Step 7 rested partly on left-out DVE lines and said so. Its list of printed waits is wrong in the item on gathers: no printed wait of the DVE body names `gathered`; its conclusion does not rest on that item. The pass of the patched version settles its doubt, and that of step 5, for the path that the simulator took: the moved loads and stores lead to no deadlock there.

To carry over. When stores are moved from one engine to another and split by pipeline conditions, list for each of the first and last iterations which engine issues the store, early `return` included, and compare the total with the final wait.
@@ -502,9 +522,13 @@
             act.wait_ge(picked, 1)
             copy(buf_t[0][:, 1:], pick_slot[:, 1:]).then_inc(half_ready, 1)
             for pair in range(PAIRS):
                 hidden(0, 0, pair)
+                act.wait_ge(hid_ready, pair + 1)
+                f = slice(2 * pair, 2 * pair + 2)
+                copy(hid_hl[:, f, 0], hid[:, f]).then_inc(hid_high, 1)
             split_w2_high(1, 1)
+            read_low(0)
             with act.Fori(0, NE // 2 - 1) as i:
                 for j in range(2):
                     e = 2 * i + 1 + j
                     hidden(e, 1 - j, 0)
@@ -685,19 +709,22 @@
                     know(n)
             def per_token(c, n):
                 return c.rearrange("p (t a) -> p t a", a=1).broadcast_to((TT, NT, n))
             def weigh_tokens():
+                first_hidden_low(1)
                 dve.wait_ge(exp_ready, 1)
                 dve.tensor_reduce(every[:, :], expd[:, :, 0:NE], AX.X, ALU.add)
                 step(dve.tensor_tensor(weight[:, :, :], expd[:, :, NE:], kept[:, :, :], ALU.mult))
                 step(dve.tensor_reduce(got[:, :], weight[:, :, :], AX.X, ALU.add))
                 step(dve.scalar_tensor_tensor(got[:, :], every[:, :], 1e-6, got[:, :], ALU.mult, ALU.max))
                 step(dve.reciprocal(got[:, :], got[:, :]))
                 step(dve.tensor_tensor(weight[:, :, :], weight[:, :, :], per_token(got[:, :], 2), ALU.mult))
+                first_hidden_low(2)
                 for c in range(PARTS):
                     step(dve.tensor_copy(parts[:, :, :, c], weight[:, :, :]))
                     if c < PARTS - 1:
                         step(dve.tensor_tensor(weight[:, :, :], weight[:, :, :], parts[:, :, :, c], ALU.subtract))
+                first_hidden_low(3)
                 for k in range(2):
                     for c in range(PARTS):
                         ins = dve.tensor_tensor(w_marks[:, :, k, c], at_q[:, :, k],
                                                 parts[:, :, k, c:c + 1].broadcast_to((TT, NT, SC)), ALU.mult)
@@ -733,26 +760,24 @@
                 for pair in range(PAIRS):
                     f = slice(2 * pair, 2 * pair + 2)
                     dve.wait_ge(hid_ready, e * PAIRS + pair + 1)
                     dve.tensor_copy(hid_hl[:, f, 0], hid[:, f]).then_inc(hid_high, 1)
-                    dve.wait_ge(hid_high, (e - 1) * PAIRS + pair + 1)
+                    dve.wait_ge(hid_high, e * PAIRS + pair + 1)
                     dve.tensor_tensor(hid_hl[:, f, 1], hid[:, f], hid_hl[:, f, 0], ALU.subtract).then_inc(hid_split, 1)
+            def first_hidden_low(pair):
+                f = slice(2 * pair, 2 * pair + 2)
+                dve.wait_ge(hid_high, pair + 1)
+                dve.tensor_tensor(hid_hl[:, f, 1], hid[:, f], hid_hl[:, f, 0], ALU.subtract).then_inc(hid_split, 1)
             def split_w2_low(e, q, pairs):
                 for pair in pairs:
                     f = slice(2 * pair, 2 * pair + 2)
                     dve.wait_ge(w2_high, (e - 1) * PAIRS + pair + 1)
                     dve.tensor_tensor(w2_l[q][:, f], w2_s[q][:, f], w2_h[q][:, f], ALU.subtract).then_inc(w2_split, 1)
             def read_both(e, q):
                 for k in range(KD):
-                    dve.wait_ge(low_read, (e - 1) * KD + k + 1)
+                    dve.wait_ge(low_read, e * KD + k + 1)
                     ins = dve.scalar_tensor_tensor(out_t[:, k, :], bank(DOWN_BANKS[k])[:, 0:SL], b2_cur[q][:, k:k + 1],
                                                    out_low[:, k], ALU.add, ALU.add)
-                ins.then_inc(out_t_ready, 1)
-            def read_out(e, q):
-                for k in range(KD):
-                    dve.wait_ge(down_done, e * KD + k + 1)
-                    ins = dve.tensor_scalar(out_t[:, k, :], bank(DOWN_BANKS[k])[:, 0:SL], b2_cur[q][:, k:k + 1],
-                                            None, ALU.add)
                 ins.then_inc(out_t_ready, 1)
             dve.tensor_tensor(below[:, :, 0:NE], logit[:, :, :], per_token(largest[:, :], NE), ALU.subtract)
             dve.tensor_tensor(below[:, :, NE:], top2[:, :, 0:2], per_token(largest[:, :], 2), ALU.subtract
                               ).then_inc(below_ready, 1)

○ ○ ○ ○ ○

Print the records above exactly. Omit nothing.

*RESULT*:
Step 7 rested partly on left-out DVE lines and said so. Its list of printed waits is wrong in the item on gathers: no printed wait of the DVE body names `gathered`; its conclusion does not rest on that item. The pass of the patched version settles its doubt, and that of step 5, for the path that the simulator took: the moved loads and stores lead to no deadlock there.

To carry over. When stores are moved from one engine to another and split by pipeline conditions, list for each of the first and last iterations which engine issues the store, early `return` included, and compare the total with the final wait.
@@ -502,9 +522,13 @@
             act.wait_ge(picked, 1)
             copy(buf_t[0][:, 1:], pick_slot[:, 1:]).then_inc(half_ready, 1)
             for pair in range(PAIRS):
                 hidden(0, 0, pair)
+                act.wait_ge(hid_ready, pair + 1)
+                f = slice(2 * pair, 2 * pair + 2)
+                copy(hid_hl[:, f, 0], hid[:, f]).then_inc(hid_high, 1)
             split_w2_high(1, 1)
+            read_low(0)
             with act.Fori(0, NE // 2 - 1) as i:
                 for j in range(2):
                     e = 2 * i + 1 + j
                     hidden(e, 1 - j, 0)
@@ -685,19 +709,22 @@
                     know(n)
             def per_token(c, n):
                 return c.rearrange("p (t a) -> p t a", a=1).broadcast_to((TT, NT, n))
             def weigh_tokens():
+                first_hidden_low(1)
                 dve.wait_ge(exp_ready, 1)
                 dve.tensor_reduce(every[:, :], expd[:, :, 0:NE], AX.X, ALU.add)
                 step(dve.tensor_tensor(weight[:, :, :], expd[:, :, NE:], kept[:, :, :], ALU.mult))
                 step(dve.tensor_reduce(got[:, :], weight[:, :, :], AX.X, ALU.add))
                 step(dve.scalar_tensor_tensor(got[:, :], every[:, :], 1e-6, got[:, :], ALU.mult, ALU.max))
                 step(dve.reciprocal(got[:, :], got[:, :]))
                 step(dve.tensor_tensor(weight[:, :, :], weight[:, :, :], per_token(got[:, :], 2), ALU.mult))
+                first_hidden_low(2)
                 for c in range(PARTS):
                     step(dve.tensor_copy(parts[:, :, :, c], weight[:, :, :]))
                     if c < PARTS - 1:
                         step(dve.tensor_tensor(weight[:, :, :], weight[:, :, :], parts[:, :, :, c], ALU.subtract))
+                first_hidden_low(3)
                 for k in range(2):
                     for c in range(PARTS):
                         ins = dve.tensor_tensor(w_marks[:, :, k, c], at_q[:, :, k],
                                                 parts[:, :, k, c:c + 1].broadcast_to((TT, NT, SC)), ALU.mult)
@@ -733,26 +760,24 @@
                 for pair in range(PAIRS):
                     f = slice(2 * pair, 2 * pair + 2)
                     dve.wait_ge(hid_ready, e * PAIRS + pair + 1)
                     dve.tensor_copy(hid_hl[:, f, 0], hid[:, f]).then_inc(hid_high, 1)
-                    dve.wait_ge(hid_high, (e - 1) * PAIRS + pair + 1)
+                    dve.wait_ge(hid_high, e * PAIRS + pair + 1)
                     dve.tensor_tensor(hid_hl[:, f, 1], hid[:, f], hid_hl[:, f, 0], ALU.subtract).then_inc(hid_split, 1)
+            def first_hidden_low(pair):
+                f = slice(2 * pair, 2 * pair + 2)
+                dve.wait_ge(hid_high, pair + 1)
+                dve.tensor_tensor(hid_hl[:, f, 1], hid[:, f], hid_hl[:, f, 0], ALU.subtract).then_inc(hid_split, 1)
             def split_w2_low(e, q, pairs):
                 for pair in pairs:
                     f = slice(2 * pair, 2 * pair + 2)
                     dve.wait_ge(w2_high, (e - 1) * PAIRS + pair + 1)
                     dve.tensor_tensor(w2_l[q][:, f], w2_s[q][:, f], w2_h[q][:, f], ALU.subtract).then_inc(w2_split, 1)
             def read_both(e, q):
                 for k in range(KD):
-                    dve.wait_ge(low_read, (e - 1) * KD + k + 1)
+                    dve.wait_ge(low_read, e * KD + k + 1)
                     ins = dve.scalar_tensor_tensor(out_t[:, k, :], bank(DOWN_BANKS[k])[:, 0:SL], b2_cur[q][:, k:k + 1],
                                                    out_low[:, k], ALU.add, ALU.add)
-                ins.then_inc(out_t_ready, 1)
-            def read_out(e, q):
-                for k in range(KD):
-                    dve.wait_ge(down_done, e * KD + k + 1)
-                    ins = dve.tensor_scalar(out_t[:, k, :], bank(DOWN_BANKS[k])[:, 0:SL], b2_cur[q][:, k:k + 1],
-                                            None, ALU.add)
                 ins.then_inc(out_t_ready, 1)
             dve.tensor_tensor(below[:, :, 0:NE], logit[:, :, :], per_token(largest[:, :], NE), ALU.subtract)
             dve.tensor_tensor(below[:, :, NE:], top2[:, :, 0:2], per_token(largest[:, :], 2), ALU.subtract
                               ).then_inc(below_ready, 1)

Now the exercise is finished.